▶ [PROBLEM] Those lines of the material below that fall between its first line and the line with "The changed kernel takes", both included, are to be repeated exactly.

▶ [MATERIAL SUPPLIED]
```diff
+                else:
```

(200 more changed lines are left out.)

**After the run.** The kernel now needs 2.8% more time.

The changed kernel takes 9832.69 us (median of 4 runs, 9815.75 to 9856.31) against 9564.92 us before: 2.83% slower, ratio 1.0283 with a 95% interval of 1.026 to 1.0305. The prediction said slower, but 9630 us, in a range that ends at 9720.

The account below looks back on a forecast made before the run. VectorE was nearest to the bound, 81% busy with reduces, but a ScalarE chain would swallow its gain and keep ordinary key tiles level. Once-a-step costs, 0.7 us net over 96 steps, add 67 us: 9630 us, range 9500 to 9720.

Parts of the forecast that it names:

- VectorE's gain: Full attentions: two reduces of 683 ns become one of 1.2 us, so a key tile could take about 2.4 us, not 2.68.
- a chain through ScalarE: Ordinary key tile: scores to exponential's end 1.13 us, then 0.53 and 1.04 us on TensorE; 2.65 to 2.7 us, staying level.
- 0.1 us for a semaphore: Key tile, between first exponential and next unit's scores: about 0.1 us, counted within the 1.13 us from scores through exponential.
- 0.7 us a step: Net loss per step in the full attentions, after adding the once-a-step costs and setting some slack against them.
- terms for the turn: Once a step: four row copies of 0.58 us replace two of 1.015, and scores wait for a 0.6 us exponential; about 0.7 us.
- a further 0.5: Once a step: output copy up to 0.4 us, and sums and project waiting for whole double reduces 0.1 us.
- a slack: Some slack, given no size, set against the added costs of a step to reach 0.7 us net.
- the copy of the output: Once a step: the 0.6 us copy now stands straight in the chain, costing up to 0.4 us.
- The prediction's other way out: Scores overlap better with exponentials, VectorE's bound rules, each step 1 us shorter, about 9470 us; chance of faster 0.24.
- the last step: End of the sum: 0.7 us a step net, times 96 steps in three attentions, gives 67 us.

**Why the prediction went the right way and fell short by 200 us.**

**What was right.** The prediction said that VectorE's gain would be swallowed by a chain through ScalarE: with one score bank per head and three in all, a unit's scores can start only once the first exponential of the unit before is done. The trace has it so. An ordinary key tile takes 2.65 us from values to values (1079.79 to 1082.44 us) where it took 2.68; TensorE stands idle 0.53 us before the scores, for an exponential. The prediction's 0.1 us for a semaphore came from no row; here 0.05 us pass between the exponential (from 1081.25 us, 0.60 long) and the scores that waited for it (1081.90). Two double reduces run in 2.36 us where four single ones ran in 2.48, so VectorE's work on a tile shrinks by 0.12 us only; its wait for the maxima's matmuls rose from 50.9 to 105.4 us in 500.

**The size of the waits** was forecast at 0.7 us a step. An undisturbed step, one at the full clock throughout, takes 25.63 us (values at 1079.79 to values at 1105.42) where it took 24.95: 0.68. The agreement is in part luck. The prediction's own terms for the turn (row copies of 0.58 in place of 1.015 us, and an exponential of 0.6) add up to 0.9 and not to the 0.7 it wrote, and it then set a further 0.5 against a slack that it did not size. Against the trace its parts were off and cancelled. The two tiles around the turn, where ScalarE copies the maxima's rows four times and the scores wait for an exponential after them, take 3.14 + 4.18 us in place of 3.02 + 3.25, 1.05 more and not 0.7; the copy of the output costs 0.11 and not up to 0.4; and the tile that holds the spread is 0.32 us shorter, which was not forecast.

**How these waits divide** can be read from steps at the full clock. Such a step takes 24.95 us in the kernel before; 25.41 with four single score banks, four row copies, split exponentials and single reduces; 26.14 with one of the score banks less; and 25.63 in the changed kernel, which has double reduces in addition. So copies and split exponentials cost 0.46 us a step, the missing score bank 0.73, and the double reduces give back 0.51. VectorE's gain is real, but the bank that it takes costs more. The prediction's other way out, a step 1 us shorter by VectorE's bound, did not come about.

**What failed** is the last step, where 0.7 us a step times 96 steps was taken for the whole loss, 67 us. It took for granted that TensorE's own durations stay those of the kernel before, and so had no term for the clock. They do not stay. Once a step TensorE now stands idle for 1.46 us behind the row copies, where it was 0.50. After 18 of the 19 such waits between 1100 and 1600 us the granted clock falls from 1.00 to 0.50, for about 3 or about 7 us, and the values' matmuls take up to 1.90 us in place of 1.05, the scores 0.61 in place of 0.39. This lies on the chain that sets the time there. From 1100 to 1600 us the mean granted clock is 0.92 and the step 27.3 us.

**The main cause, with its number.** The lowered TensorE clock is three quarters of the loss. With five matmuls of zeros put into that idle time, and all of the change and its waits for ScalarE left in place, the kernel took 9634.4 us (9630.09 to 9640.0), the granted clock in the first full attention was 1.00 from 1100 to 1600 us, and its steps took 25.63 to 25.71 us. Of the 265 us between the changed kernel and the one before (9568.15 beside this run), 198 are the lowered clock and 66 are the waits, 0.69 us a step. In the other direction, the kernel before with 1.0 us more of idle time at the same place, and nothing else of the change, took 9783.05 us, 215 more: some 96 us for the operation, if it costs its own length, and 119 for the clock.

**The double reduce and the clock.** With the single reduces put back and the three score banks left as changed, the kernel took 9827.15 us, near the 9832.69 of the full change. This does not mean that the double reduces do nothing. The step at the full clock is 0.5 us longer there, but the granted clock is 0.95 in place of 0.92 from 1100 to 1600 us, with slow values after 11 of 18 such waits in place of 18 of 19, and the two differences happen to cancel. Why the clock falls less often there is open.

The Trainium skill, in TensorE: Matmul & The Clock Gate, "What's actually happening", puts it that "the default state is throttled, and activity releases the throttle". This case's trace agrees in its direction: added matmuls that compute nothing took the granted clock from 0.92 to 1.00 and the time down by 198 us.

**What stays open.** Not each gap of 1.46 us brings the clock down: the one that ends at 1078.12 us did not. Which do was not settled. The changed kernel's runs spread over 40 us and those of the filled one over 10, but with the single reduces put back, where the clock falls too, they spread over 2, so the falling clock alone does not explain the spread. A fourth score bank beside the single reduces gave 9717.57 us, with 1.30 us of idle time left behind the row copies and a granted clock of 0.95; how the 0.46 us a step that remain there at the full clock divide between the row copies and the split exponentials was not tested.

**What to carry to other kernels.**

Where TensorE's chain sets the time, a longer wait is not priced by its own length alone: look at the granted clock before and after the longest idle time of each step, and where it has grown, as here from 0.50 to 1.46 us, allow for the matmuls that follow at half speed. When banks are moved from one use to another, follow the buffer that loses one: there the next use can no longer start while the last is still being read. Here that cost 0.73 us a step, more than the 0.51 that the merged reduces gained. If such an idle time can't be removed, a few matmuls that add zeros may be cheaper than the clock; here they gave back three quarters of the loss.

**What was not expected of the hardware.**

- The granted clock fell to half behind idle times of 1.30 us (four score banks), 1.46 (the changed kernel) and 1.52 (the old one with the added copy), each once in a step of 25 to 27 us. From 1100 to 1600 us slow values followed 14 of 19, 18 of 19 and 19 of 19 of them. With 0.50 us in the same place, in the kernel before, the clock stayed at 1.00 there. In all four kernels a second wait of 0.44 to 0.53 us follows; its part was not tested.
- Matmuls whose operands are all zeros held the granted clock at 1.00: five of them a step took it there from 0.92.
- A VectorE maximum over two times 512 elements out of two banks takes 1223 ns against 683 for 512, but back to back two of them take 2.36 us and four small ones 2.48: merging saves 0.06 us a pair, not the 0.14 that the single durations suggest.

▶ [REPLY]
```diff
+                else:
```

(200 more changed lines are left out.)

**After the run.** The kernel now needs 2.8% more time.

The changed kernel takes 9832.69 us (median of 4 runs, 9815.75 to 9856.31) against 9564.92 us before: 2.83% slower, ratio 1.0283 with a 95% interval of 1.026 to 1.0305. The prediction said slower, but 9630 us, in a range that ends at 9720.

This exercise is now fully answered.